**What you need to do**
Lines in the data below that contain the word "readers" are to be copied.

**The records**
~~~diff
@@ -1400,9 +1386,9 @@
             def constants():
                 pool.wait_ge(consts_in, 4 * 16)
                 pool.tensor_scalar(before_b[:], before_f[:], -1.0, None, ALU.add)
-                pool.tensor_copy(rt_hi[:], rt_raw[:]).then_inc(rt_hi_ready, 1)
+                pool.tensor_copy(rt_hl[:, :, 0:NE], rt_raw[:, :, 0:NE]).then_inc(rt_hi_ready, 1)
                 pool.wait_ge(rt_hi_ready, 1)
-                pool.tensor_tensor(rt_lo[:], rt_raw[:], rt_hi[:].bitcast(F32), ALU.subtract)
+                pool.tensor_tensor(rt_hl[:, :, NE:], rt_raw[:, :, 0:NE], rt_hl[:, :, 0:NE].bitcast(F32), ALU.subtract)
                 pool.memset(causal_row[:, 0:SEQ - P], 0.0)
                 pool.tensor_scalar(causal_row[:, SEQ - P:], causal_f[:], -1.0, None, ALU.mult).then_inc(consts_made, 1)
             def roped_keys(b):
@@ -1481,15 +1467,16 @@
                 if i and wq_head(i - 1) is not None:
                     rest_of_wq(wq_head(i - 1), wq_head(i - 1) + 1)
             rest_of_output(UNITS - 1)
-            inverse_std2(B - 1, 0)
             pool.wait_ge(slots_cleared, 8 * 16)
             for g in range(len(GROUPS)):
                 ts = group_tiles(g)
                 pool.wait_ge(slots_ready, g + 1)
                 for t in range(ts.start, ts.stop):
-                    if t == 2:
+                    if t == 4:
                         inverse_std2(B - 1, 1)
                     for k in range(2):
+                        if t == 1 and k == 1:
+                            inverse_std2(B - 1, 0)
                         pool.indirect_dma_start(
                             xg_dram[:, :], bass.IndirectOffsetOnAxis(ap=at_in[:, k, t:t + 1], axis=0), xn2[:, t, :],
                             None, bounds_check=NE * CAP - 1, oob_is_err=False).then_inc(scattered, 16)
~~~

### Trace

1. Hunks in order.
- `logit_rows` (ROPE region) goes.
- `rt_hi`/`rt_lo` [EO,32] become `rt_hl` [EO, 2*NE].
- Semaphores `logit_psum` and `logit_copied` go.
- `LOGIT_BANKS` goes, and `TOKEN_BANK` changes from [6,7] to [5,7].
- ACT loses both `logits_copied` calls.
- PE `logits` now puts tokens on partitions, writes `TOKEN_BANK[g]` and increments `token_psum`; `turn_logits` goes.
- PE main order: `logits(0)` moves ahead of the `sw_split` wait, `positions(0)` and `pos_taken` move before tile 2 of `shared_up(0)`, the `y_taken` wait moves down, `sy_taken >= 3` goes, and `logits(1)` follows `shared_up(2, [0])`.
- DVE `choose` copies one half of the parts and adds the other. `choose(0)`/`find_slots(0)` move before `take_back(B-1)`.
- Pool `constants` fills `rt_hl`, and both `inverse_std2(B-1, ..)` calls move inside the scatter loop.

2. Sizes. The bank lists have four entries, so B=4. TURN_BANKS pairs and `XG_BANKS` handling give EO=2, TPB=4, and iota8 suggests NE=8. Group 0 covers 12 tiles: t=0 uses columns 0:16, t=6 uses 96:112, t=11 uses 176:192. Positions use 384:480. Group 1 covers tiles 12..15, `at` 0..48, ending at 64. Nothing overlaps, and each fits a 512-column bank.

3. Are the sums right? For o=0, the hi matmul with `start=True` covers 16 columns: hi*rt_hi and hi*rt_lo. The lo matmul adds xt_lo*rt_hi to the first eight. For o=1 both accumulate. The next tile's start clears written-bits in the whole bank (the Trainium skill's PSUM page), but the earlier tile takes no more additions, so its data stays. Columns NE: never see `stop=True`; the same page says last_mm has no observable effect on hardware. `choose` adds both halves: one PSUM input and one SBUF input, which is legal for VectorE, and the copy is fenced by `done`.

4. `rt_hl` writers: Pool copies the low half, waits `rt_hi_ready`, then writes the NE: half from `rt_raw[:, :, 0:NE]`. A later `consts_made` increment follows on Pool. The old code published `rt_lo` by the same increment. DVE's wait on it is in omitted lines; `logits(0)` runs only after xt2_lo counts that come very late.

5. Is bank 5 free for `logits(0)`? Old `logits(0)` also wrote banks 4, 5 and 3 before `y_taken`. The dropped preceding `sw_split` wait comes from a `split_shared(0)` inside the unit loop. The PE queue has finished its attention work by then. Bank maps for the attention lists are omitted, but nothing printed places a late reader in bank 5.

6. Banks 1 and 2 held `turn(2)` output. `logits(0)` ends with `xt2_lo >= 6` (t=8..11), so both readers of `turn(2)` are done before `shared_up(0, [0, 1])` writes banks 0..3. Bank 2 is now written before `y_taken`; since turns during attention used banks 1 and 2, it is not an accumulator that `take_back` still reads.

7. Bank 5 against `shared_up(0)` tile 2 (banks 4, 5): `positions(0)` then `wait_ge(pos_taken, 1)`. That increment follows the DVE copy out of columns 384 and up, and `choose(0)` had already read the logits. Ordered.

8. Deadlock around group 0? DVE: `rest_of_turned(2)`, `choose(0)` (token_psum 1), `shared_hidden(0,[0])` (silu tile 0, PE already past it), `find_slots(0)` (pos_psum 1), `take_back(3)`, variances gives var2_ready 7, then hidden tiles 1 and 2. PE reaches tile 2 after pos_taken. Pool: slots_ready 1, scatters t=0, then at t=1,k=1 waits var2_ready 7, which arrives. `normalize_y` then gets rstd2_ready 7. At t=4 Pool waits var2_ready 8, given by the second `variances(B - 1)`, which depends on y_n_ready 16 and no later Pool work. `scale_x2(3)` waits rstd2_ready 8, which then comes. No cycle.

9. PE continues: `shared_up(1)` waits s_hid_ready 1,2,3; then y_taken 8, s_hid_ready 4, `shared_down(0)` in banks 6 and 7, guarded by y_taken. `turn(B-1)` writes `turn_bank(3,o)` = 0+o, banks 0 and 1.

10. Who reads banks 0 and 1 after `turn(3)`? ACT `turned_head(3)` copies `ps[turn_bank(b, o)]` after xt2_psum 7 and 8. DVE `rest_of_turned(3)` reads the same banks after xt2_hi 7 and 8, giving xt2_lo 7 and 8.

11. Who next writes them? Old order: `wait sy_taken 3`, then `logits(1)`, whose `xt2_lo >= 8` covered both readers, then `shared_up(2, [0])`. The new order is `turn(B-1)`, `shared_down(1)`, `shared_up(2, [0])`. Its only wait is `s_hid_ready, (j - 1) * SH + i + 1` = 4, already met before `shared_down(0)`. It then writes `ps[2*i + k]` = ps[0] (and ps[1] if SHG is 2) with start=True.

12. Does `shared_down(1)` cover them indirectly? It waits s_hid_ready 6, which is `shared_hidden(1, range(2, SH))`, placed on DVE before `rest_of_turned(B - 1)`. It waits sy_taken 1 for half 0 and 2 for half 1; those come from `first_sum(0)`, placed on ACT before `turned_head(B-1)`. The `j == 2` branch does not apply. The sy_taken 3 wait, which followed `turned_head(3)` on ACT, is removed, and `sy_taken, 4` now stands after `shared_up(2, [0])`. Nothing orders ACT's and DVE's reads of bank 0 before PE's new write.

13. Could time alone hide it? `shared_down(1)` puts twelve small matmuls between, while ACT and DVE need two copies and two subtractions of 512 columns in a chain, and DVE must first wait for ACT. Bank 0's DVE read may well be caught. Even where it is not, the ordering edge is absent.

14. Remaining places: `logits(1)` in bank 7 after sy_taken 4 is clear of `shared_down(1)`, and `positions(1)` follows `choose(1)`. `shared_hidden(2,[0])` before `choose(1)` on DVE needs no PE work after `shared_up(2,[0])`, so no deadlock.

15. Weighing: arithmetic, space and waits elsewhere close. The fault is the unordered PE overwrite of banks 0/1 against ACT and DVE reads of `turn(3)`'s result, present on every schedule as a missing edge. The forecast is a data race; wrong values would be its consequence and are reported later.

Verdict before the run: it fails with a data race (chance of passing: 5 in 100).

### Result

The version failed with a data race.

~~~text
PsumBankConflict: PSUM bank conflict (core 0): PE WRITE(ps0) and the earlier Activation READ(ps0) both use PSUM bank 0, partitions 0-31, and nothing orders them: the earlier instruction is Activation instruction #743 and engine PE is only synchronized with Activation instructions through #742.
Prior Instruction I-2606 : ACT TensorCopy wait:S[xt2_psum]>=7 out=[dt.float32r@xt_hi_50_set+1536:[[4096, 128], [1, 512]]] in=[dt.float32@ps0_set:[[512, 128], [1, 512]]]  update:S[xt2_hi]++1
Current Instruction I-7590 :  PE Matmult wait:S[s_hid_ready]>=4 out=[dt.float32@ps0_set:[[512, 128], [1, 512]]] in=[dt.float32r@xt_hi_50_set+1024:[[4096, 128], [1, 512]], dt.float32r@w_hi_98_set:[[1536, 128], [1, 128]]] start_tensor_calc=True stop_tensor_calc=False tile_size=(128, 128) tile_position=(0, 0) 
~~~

**Finished task**
6. Banks 1 and 2 held `turn(2)` output. `logits(0)` ends with `xt2_lo >= 6` (t=8..11), so both readers of `turn(2)` are done before `shared_up(0, [0, 1])` writes banks 0..3. Bank 2 is now written before `y_taken`; since turns during attention used banks 1 and 2, it is not an accumulator that `take_back` still reads.
11. Who next writes them? Old order: `wait sy_taken 3`, then `logits(1)`, whose `xt2_lo >= 8` covered both readers, then `shared_up(2, [0])`. The new order is `turn(B-1)`, `shared_down(1)`, `shared_up(2, [0])`. Its only wait is `s_hid_ready, (j - 1) * SH + i + 1` = 4, already met before `shared_down(0)`. It then writes `ps[2*i + k]` = ps[0] (and ps[1] if SHG is 2) with start=True.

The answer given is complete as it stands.